The Canadian cannabis company Canopy Growth is on the verge of finalizing its takeover of MTL Cannabis, a move announced alongside a quarterly earnings report that presented a complex picture of shrinking losses but persistent challenges.
Quarterly Performance: A Tale of Two Segments
For its third fiscal quarter of 2026, ending December 31, 2025, Canopy Growth reported net revenue of CAD $74.5 million, showing little change from the same period a year earlier. A breakdown reveals divergent trajectories across its business units.
The Canadian adult-use market saw an 8% increase to $23 million, fueled by new product lines under the Tweed, 7ACRES, and Claybourne brands. Similarly, the Canadian medical cannabis segment grew by 15% to reach $23 million, a result attributed to a larger base of patients with insurance coverage and higher order volumes. In stark contrast, international revenue collapsed by 31%, primarily due to supply chain disruptions in Europe.
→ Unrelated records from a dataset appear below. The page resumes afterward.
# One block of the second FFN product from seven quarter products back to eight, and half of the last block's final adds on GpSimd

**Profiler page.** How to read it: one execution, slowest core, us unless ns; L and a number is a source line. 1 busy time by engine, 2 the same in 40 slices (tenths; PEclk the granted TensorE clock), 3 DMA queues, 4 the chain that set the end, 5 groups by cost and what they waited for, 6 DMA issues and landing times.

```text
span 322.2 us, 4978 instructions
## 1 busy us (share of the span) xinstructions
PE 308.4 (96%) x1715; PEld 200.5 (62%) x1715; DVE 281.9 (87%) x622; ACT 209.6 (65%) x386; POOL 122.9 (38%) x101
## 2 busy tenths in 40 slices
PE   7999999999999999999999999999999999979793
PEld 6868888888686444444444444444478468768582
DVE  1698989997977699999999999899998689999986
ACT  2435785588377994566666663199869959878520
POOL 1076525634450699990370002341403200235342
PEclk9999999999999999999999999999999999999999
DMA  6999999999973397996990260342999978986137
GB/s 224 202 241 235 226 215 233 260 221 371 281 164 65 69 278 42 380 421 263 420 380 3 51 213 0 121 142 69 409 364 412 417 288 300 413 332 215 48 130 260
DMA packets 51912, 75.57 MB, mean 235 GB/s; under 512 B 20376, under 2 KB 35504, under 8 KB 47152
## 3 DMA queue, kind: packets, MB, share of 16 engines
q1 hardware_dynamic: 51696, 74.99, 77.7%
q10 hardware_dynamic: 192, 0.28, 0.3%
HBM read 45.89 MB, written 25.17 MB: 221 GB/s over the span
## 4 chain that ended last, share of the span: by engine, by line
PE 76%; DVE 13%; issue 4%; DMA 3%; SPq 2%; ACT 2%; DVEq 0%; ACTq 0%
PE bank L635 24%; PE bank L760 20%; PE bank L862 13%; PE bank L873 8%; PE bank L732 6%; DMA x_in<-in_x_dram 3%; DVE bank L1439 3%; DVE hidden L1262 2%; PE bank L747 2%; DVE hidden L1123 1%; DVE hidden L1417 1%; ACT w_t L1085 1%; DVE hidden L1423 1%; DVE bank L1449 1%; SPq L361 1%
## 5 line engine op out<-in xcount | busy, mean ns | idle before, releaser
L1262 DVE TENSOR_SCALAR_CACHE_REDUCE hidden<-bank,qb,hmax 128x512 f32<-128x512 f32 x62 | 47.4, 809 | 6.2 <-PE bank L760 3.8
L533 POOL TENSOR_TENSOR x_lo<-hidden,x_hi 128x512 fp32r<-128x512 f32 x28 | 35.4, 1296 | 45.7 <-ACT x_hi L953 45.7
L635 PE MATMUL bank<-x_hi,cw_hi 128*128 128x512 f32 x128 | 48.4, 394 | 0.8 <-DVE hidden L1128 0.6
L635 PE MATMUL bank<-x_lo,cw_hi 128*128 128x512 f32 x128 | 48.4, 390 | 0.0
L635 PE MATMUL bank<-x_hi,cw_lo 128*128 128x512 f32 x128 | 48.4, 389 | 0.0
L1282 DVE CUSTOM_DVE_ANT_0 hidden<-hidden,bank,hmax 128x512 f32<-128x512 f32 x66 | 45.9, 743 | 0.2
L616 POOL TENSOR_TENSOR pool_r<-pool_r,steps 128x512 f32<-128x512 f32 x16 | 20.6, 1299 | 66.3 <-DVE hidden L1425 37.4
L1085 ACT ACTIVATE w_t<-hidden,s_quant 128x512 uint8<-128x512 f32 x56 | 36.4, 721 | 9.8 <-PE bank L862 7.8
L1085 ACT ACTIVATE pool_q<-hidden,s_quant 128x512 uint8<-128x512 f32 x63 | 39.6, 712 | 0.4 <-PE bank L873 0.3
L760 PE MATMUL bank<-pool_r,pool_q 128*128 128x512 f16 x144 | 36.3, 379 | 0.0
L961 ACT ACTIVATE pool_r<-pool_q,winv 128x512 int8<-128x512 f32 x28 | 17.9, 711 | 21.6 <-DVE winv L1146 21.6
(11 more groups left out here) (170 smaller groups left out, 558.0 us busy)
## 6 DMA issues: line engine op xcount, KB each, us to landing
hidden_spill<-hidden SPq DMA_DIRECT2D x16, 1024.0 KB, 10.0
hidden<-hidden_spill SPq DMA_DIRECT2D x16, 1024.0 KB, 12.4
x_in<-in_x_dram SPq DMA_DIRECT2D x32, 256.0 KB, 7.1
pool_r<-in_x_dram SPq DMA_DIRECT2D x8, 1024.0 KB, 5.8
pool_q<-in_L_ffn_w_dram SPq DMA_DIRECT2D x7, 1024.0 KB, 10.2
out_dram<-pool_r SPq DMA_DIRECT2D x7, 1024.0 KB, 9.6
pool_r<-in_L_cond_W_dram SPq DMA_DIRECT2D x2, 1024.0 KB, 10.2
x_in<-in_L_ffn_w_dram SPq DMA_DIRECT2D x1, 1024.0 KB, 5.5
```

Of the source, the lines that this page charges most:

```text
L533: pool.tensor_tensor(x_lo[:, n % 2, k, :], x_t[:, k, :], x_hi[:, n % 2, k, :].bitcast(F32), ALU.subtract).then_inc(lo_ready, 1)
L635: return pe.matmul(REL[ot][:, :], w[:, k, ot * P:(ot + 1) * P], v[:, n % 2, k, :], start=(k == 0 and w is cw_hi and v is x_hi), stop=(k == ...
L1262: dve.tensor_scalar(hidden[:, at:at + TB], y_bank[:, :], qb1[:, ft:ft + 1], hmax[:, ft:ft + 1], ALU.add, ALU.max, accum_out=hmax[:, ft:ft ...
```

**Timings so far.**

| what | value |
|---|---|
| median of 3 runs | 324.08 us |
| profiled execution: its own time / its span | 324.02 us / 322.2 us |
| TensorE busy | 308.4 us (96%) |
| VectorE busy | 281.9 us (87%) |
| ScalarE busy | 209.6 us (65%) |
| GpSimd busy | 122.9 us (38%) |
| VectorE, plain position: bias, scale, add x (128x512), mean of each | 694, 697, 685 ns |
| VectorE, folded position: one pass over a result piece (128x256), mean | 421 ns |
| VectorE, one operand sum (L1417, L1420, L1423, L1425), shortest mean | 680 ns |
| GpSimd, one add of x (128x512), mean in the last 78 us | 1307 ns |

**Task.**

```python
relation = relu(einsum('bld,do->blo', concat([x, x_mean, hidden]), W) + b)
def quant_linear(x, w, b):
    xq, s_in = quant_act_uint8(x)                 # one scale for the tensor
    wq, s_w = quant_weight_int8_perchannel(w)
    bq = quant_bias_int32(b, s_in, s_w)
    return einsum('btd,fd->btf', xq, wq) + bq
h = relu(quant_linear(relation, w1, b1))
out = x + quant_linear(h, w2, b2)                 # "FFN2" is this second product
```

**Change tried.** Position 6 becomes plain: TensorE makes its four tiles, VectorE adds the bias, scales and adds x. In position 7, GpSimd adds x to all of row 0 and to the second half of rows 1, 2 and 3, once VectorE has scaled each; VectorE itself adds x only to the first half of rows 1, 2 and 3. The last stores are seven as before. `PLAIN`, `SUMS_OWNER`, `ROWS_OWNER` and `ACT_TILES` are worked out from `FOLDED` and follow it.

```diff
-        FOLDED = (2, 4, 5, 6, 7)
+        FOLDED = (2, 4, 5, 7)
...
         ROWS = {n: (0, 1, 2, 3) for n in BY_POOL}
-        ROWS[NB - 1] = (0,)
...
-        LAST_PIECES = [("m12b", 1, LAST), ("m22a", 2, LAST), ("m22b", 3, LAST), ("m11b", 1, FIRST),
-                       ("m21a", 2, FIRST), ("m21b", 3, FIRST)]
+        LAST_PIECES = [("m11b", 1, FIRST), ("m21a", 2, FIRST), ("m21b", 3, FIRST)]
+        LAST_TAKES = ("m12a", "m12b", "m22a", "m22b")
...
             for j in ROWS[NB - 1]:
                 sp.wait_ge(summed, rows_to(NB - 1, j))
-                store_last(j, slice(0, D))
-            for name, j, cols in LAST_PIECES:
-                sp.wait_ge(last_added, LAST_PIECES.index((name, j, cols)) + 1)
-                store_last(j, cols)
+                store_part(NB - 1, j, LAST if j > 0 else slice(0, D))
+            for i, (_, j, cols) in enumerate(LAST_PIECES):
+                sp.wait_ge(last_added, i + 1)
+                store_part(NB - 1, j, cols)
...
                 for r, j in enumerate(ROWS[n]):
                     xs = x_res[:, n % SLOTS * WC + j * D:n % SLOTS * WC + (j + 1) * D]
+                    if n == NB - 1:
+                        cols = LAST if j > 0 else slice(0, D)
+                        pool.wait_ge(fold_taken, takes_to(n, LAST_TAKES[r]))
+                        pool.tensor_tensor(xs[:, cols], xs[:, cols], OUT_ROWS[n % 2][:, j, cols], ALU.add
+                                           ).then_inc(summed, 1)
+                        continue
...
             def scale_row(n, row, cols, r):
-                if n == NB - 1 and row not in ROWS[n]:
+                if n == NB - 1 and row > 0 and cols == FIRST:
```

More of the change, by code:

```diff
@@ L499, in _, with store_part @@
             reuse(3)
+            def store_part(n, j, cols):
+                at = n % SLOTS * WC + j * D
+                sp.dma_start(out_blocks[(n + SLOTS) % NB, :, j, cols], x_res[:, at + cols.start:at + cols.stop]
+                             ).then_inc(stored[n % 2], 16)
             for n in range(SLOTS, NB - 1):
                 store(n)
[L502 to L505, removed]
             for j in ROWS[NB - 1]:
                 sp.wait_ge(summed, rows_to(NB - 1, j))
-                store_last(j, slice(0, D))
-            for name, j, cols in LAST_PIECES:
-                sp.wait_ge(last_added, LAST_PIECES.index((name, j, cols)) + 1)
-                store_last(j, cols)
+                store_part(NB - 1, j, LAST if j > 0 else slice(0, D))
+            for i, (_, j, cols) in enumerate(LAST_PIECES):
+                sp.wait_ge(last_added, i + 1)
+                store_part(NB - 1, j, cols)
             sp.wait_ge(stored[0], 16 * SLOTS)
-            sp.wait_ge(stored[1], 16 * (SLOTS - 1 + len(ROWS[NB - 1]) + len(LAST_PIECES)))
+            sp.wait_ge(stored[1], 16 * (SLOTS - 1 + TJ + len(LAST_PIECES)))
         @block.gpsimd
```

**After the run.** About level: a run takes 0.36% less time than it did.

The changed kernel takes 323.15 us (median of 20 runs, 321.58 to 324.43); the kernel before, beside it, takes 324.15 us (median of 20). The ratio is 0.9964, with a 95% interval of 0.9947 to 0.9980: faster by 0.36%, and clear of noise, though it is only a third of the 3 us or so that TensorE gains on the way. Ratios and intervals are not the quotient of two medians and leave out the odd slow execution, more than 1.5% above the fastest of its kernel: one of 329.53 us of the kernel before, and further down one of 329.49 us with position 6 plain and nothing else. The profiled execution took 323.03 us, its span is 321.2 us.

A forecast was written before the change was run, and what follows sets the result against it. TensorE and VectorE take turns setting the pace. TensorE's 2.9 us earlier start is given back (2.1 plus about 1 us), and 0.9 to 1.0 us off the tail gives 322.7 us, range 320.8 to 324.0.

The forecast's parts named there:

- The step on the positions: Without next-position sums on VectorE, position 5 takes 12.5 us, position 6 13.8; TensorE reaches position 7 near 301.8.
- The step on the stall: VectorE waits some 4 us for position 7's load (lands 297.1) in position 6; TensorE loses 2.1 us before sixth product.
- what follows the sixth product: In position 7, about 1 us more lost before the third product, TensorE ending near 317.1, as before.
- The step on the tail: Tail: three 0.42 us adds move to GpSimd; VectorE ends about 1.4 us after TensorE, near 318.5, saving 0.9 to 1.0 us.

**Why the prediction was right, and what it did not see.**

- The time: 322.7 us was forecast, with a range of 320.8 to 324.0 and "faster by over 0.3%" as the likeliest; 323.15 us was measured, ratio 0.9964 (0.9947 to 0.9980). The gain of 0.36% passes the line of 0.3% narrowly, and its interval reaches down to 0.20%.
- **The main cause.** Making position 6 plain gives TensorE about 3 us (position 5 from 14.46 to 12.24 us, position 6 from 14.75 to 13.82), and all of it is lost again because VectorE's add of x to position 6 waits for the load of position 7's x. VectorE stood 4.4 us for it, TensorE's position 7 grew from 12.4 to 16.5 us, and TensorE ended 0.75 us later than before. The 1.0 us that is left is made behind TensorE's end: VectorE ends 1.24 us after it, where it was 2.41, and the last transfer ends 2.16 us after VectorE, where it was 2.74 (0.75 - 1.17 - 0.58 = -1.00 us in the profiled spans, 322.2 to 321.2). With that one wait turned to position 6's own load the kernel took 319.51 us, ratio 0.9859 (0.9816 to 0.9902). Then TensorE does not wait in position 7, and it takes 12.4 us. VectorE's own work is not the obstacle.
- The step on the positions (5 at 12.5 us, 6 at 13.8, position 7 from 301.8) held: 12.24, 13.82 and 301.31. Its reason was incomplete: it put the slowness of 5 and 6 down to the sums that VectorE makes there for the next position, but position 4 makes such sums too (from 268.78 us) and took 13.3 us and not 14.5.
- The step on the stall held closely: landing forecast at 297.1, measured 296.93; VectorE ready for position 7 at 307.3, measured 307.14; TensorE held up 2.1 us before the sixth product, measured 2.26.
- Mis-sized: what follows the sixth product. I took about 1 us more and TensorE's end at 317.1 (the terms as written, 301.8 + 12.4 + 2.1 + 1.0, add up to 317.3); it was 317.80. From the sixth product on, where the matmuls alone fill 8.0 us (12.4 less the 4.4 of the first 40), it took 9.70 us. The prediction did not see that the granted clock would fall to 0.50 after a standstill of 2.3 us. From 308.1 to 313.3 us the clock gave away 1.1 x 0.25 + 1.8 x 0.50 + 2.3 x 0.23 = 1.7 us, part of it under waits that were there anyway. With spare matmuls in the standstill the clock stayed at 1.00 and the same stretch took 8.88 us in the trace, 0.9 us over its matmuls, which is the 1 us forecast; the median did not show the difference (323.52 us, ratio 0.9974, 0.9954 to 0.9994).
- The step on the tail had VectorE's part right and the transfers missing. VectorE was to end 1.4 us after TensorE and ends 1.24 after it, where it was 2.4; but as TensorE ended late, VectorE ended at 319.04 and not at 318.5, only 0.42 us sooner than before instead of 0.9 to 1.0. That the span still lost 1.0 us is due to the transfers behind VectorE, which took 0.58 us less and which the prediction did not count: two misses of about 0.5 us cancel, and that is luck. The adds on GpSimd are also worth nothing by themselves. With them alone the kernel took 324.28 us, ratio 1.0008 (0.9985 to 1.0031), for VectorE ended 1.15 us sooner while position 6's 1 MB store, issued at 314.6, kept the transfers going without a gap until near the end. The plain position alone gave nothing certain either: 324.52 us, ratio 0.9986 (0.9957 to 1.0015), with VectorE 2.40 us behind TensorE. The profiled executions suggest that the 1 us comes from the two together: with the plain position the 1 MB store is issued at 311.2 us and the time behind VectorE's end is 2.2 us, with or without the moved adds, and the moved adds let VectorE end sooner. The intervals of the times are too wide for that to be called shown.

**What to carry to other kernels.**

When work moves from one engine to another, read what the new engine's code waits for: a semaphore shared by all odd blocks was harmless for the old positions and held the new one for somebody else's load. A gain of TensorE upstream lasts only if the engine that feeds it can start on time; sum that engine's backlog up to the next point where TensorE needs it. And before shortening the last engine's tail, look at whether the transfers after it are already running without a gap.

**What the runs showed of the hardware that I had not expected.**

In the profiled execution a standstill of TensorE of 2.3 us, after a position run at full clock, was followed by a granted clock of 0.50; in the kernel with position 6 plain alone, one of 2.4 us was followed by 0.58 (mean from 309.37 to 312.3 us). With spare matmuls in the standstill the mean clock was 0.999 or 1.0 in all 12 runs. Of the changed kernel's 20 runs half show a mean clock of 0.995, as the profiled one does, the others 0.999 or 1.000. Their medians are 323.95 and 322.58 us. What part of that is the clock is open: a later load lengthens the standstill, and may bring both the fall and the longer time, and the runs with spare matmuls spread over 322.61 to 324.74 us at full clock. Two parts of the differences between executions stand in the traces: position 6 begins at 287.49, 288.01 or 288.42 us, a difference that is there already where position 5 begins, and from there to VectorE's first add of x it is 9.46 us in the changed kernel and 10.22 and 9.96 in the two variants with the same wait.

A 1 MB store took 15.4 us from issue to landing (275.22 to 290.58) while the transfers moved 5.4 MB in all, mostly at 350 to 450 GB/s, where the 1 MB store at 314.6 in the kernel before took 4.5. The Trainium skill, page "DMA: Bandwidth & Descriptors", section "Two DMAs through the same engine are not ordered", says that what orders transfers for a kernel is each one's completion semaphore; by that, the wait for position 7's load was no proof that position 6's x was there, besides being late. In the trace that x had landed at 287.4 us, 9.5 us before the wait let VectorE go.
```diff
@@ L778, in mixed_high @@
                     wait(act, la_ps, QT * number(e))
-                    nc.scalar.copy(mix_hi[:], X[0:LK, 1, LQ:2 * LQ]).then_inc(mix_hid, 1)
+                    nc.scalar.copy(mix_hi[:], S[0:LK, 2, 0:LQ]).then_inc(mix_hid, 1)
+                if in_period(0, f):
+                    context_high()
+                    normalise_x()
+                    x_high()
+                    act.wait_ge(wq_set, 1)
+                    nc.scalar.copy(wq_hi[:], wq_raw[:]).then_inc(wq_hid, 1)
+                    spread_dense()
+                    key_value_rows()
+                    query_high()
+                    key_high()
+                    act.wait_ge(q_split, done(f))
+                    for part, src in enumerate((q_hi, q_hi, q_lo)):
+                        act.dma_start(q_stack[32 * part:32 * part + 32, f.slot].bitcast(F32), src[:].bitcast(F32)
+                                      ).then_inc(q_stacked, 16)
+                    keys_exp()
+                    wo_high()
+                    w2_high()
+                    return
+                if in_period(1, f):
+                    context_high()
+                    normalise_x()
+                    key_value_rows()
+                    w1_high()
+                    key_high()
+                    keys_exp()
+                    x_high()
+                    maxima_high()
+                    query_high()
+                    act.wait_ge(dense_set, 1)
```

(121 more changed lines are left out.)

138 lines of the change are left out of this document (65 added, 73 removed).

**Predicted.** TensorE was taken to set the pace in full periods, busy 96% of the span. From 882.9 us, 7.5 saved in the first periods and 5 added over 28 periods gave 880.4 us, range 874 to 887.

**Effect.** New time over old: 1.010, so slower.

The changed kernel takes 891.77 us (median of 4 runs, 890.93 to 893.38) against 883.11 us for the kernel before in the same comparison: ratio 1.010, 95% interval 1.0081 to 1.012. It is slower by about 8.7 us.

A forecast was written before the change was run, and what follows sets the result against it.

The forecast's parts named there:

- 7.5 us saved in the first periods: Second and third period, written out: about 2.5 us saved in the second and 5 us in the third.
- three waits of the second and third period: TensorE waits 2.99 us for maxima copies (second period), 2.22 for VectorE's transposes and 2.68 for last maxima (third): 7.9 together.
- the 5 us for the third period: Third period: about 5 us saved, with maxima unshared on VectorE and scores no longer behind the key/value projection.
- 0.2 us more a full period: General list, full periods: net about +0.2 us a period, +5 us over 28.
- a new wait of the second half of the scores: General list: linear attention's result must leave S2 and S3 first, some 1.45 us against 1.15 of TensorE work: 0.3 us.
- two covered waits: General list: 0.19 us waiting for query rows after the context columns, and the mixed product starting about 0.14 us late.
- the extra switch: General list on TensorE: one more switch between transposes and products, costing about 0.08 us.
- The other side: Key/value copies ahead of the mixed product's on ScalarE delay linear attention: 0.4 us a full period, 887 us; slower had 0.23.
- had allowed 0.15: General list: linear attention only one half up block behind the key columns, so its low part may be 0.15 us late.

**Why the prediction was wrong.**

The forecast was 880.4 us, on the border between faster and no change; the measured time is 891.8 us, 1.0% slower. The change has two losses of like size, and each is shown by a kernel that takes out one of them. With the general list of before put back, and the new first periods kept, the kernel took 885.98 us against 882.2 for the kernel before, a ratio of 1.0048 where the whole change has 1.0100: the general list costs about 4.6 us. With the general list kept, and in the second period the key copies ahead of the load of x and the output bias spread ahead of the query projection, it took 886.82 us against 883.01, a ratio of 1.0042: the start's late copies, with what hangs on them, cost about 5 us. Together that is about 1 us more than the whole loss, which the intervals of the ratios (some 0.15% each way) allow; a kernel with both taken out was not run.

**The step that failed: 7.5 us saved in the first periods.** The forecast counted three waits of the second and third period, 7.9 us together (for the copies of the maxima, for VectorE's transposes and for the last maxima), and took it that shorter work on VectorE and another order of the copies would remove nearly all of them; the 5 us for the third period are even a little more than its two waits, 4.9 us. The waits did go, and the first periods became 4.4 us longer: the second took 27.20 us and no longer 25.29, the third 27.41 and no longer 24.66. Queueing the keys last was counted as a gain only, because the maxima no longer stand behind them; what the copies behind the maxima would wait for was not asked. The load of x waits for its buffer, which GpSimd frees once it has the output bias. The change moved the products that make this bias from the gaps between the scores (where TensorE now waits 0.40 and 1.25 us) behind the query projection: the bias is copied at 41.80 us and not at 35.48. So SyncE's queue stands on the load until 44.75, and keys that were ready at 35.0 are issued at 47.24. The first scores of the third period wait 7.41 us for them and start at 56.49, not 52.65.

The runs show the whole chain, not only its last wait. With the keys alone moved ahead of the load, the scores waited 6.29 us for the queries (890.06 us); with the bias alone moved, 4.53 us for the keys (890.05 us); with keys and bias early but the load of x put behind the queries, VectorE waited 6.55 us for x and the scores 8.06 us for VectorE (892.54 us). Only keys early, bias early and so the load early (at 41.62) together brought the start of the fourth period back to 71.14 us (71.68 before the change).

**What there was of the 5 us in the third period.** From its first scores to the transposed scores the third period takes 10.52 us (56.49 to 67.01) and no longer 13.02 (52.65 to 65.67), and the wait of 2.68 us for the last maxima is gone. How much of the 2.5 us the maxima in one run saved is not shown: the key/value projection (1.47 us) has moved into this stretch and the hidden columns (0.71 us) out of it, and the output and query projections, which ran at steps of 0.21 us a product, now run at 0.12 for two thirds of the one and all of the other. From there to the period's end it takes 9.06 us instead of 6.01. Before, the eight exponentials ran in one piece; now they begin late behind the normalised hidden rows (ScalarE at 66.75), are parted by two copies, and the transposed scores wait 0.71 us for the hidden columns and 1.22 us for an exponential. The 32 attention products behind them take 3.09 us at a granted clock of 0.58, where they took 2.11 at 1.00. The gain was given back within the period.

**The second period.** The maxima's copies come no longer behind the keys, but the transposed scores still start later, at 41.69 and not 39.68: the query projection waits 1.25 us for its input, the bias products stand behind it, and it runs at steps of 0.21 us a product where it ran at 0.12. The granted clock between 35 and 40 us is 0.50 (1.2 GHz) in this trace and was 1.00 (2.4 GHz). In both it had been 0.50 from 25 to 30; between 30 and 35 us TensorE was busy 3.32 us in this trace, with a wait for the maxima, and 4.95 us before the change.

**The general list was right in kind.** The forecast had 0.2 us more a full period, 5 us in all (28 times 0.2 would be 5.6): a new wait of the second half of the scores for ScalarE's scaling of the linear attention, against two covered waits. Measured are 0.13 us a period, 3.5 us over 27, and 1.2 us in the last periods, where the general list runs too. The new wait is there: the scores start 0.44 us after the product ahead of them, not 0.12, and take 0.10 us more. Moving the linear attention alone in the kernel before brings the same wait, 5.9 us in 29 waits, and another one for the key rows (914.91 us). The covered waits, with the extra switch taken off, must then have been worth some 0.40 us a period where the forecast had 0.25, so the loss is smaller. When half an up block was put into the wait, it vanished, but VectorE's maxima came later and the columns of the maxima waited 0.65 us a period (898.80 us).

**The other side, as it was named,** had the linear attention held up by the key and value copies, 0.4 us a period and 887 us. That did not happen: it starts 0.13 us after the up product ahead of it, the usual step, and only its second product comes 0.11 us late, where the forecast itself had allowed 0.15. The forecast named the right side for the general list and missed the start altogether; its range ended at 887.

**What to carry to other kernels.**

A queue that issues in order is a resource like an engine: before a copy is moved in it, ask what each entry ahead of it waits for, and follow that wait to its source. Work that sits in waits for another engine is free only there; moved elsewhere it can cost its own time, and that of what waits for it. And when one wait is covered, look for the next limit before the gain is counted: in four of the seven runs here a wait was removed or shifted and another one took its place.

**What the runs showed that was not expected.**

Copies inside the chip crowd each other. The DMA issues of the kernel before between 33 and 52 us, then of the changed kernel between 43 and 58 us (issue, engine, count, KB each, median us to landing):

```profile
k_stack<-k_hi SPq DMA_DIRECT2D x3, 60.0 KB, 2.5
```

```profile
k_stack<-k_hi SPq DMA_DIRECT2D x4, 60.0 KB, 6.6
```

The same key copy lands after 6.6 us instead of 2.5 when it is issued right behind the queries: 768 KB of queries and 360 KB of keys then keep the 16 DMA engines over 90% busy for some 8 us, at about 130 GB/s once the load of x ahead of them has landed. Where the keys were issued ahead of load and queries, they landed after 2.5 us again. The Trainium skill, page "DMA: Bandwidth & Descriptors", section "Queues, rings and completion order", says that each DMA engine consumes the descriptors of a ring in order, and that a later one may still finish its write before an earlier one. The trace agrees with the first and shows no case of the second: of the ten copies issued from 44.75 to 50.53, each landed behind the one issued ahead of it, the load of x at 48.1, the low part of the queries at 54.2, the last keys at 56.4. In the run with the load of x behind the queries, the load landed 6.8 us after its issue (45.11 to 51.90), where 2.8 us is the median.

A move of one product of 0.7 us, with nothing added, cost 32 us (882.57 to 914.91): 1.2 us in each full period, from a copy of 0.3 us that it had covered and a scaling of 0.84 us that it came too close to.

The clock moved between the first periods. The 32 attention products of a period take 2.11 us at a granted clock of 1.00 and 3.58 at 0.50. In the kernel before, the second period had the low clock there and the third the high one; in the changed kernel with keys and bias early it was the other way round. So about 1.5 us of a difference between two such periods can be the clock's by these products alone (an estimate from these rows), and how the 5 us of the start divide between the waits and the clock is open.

However, a sequential quarterly comparison offers a glimmer of recovery, with international sales rising 22% from the previous quarter as shipments to Europe resumed in the latter half of the period.
The company’s gross margin contracted from 32% to 29%, pressured by weaker profitability in both its cannabis operations and its Storz & Bickel segment. Despite this, the net loss was approximately halved year-over-year. The adjusted EBITDA improved to negative $2.9 million, marking the third consecutive quarter of positive movement on this metric. Since March 2025, Canopy has realized annualized cost savings of $29 million.
MTL Acquisition Gains Overwhelming Shareholder Approval
The path to acquiring MTL Cannabis is now clear following a resounding vote by MTL shareholders. At a special meeting held on February 17, an overwhelming 99.97% of the votes cast were in favor of the transaction, with about 89% of eligible shareholders participating. The deal is expected to close before the end of March 2026, pending final court and third-party approvals.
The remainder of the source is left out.